Return every line of the listing below, unchanged, from its first line to the line holding "are added and", that line included.

▸ Recorded information:
_ _ _ _ _

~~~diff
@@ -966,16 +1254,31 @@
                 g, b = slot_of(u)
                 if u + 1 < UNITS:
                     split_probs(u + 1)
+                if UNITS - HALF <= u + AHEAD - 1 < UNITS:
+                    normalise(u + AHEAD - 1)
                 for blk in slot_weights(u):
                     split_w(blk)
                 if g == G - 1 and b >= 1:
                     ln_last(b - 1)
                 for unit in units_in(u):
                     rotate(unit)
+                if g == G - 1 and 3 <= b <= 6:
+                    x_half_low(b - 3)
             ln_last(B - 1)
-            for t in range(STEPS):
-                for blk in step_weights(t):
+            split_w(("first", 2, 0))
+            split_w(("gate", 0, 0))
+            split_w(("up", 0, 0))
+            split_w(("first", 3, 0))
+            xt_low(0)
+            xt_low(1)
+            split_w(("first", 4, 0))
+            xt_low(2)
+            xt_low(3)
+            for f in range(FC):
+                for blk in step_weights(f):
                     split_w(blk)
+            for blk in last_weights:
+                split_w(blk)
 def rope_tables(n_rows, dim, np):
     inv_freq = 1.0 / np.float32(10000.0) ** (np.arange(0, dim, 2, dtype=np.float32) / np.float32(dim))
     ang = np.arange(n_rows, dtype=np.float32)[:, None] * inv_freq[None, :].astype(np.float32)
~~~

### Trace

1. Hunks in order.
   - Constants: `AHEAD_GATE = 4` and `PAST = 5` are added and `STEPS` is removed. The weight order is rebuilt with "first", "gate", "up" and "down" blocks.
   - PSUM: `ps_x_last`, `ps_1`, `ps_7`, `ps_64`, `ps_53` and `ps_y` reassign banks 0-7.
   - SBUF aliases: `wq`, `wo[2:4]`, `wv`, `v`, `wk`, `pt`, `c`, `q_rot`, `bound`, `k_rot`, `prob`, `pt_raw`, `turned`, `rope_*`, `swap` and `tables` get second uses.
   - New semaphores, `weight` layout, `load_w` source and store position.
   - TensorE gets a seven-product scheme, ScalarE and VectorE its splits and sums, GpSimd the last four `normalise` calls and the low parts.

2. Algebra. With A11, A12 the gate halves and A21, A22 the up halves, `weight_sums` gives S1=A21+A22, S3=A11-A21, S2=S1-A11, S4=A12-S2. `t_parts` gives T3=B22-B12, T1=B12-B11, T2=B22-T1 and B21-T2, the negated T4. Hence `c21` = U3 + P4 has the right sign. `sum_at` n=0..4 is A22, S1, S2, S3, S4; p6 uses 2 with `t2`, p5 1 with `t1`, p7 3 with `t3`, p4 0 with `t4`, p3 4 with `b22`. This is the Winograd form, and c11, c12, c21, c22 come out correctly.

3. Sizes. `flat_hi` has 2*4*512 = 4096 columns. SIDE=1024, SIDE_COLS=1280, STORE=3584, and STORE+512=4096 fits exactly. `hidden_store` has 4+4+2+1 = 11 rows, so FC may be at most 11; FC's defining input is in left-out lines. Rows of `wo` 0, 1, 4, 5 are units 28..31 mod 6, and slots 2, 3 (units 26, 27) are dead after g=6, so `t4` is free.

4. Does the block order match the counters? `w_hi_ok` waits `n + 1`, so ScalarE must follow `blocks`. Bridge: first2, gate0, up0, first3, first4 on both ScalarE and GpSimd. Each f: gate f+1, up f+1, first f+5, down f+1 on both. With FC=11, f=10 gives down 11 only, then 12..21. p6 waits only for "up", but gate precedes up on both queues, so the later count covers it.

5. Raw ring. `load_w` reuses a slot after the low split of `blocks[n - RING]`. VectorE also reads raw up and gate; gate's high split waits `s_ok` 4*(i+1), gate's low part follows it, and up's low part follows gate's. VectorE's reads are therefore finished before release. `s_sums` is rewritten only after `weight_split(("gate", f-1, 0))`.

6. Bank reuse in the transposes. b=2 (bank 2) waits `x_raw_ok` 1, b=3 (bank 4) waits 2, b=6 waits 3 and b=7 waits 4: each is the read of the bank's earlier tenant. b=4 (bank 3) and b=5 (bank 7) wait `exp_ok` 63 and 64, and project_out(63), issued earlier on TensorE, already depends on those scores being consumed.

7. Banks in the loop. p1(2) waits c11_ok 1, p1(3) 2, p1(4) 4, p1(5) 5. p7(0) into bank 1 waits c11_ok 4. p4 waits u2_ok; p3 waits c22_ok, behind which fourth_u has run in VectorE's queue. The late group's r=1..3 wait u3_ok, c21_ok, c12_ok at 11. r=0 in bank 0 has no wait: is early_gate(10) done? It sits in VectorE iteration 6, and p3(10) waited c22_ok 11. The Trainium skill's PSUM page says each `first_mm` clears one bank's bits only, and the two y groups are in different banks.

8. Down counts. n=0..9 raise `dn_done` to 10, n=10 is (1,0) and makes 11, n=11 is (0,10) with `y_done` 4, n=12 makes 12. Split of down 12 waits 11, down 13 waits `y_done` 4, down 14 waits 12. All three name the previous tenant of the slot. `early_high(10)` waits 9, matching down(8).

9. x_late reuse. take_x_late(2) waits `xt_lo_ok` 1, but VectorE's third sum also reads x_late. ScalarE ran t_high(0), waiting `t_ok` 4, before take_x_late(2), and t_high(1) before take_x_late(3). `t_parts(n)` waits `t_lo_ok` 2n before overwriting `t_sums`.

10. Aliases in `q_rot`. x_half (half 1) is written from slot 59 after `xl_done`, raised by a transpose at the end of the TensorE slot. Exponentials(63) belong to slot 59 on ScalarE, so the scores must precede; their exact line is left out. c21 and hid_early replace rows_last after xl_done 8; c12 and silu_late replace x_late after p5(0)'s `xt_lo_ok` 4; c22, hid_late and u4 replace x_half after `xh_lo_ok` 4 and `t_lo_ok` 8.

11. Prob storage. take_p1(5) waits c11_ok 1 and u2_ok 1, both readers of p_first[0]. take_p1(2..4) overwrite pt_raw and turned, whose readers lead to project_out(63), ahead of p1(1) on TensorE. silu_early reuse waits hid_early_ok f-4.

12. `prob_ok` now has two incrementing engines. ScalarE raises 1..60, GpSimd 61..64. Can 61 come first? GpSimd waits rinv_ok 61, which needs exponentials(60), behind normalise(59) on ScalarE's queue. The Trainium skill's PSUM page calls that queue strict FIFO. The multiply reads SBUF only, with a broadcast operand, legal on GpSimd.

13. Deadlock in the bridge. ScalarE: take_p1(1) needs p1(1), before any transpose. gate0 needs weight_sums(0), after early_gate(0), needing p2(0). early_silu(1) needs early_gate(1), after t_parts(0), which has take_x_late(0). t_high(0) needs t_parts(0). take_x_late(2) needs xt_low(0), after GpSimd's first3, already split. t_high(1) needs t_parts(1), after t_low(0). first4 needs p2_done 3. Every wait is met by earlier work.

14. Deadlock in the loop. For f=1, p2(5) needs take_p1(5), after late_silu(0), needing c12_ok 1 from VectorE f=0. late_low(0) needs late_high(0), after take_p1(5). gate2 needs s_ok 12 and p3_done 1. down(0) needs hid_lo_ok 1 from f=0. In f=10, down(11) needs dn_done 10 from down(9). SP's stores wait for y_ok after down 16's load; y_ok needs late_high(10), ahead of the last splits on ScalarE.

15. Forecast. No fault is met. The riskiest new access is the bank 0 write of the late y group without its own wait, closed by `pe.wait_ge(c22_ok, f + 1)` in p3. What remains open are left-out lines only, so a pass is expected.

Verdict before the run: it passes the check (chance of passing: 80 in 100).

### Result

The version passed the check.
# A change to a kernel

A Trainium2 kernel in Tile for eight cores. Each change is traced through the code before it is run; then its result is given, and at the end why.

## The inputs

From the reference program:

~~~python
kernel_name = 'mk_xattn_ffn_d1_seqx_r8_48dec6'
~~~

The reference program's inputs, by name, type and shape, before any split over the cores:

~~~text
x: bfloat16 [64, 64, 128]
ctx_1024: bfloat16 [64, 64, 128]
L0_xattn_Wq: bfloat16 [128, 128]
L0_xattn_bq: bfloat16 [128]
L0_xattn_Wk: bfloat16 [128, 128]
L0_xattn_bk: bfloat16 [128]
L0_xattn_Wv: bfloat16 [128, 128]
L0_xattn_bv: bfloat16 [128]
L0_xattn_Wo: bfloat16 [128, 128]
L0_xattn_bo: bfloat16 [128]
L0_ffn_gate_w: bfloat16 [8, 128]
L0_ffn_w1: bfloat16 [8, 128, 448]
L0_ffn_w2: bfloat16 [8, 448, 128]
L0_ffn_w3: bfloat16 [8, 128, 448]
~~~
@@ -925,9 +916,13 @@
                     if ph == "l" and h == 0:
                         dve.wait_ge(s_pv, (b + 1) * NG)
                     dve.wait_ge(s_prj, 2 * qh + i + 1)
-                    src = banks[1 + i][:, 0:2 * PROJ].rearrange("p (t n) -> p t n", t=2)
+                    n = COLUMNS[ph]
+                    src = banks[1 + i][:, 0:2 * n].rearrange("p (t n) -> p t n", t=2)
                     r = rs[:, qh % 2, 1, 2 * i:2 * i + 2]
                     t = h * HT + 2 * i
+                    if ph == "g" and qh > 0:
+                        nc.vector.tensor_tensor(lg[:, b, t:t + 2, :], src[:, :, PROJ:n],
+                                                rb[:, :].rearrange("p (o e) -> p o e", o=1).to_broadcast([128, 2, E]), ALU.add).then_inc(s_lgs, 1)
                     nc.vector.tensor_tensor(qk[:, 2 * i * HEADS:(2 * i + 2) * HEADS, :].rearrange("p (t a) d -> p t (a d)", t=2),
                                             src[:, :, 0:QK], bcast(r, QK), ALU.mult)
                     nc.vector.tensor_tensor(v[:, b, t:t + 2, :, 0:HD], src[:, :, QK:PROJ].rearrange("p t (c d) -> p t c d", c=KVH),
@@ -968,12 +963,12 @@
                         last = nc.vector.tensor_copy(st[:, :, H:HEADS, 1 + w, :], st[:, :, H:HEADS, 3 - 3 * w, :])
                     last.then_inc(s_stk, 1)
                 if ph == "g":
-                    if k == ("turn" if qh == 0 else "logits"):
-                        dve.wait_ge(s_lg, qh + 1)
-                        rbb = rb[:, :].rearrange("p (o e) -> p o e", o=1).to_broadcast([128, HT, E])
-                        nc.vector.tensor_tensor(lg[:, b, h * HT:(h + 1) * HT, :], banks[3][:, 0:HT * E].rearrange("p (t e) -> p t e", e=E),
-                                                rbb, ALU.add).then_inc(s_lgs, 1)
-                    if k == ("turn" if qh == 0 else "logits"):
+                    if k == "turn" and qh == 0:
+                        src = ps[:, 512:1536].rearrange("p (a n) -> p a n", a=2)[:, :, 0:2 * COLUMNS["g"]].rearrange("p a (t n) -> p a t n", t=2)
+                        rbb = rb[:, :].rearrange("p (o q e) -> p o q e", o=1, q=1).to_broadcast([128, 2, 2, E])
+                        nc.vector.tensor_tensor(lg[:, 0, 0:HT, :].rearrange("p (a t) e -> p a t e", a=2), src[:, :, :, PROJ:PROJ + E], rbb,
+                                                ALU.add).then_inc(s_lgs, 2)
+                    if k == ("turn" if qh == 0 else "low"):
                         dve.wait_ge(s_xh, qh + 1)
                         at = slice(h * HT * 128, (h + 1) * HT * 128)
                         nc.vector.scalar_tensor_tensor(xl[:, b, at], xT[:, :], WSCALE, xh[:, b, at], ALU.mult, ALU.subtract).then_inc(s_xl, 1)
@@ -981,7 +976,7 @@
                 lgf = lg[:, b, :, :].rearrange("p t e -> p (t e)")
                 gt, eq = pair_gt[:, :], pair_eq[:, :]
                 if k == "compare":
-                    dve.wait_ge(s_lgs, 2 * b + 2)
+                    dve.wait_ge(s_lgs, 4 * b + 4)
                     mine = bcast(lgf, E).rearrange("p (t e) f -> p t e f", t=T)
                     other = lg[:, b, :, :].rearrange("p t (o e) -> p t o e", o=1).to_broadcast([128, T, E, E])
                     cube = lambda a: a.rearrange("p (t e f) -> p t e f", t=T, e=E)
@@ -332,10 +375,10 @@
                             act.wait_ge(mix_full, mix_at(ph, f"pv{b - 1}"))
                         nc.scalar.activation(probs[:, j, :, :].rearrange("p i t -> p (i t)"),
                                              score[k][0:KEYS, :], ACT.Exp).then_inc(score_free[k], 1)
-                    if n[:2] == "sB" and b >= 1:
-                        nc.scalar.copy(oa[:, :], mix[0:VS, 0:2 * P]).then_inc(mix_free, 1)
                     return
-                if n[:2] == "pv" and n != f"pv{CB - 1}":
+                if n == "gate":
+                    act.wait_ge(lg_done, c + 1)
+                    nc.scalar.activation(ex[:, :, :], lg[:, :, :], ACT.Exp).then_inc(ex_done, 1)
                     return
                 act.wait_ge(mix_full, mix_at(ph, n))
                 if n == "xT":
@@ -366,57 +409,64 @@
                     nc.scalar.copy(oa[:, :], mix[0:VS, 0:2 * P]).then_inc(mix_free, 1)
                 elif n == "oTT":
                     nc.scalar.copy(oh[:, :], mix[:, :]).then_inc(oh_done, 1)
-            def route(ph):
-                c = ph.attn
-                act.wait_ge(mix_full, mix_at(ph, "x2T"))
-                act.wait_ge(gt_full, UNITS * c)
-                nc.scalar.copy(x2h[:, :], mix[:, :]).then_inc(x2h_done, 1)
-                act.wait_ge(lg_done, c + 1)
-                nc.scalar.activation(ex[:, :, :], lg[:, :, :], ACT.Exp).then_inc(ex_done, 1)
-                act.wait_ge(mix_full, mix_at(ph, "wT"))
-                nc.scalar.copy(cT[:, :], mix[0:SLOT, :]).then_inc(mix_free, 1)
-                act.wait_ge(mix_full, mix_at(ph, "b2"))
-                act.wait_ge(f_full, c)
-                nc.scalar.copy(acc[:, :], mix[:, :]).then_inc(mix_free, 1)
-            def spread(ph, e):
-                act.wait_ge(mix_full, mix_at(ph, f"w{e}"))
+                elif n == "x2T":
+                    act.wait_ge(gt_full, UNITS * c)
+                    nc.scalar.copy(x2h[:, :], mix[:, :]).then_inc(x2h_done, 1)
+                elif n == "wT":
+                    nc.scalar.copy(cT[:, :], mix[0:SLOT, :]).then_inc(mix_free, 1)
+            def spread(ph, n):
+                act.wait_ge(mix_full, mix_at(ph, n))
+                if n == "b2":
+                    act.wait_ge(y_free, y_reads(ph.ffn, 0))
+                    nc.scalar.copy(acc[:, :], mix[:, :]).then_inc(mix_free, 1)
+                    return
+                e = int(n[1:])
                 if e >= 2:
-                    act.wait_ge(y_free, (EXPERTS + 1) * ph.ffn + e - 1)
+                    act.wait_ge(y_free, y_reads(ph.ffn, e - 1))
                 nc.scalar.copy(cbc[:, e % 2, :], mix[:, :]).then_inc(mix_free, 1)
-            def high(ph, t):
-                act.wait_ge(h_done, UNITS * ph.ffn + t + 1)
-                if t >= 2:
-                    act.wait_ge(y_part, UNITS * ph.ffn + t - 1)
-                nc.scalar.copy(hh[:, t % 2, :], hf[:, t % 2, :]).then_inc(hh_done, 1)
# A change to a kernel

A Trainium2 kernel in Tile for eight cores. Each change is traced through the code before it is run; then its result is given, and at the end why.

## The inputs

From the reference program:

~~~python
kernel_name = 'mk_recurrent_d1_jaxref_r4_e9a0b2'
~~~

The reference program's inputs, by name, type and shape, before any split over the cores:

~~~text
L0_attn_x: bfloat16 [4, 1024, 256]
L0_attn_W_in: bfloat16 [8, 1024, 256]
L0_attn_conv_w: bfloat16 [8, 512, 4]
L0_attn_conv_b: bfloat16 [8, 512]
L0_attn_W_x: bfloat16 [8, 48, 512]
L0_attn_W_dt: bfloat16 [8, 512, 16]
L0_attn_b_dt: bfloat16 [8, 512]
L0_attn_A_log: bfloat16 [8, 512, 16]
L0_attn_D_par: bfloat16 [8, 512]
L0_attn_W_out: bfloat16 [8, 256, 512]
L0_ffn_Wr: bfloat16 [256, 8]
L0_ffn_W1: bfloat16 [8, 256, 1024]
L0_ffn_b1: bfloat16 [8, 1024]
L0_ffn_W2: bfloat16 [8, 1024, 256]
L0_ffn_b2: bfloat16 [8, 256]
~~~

_ _ _ _ _

▸ Task output:
~~~diff
@@ -966,16 +1254,31 @@
                 g, b = slot_of(u)
                 if u + 1 < UNITS:
                     split_probs(u + 1)
+                if UNITS - HALF <= u + AHEAD - 1 < UNITS:
+                    normalise(u + AHEAD - 1)
                 for blk in slot_weights(u):
                     split_w(blk)
                 if g == G - 1 and b >= 1:
                     ln_last(b - 1)
                 for unit in units_in(u):
                     rotate(unit)
+                if g == G - 1 and 3 <= b <= 6:
+                    x_half_low(b - 3)
             ln_last(B - 1)
-            for t in range(STEPS):
-                for blk in step_weights(t):
+            split_w(("first", 2, 0))
+            split_w(("gate", 0, 0))
+            split_w(("up", 0, 0))
+            split_w(("first", 3, 0))
+            xt_low(0)
+            xt_low(1)
+            split_w(("first", 4, 0))
+            xt_low(2)
+            xt_low(3)
+            for f in range(FC):
+                for blk in step_weights(f):
                     split_w(blk)
+            for blk in last_weights:
+                split_w(blk)
 def rope_tables(n_rows, dim, np):
     inv_freq = 1.0 / np.float32(10000.0) ** (np.arange(0, dim, 2, dtype=np.float32) / np.float32(dim))
     ang = np.arange(n_rows, dtype=np.float32)[:, None] * inv_freq[None, :].astype(np.float32)
~~~

### Trace

1. Hunks in order.
   - Constants: `AHEAD_GATE = 4` and `PAST = 5` are added and `STEPS` is removed. The weight order is rebuilt with "first", "gate", "up" and "down" blocks.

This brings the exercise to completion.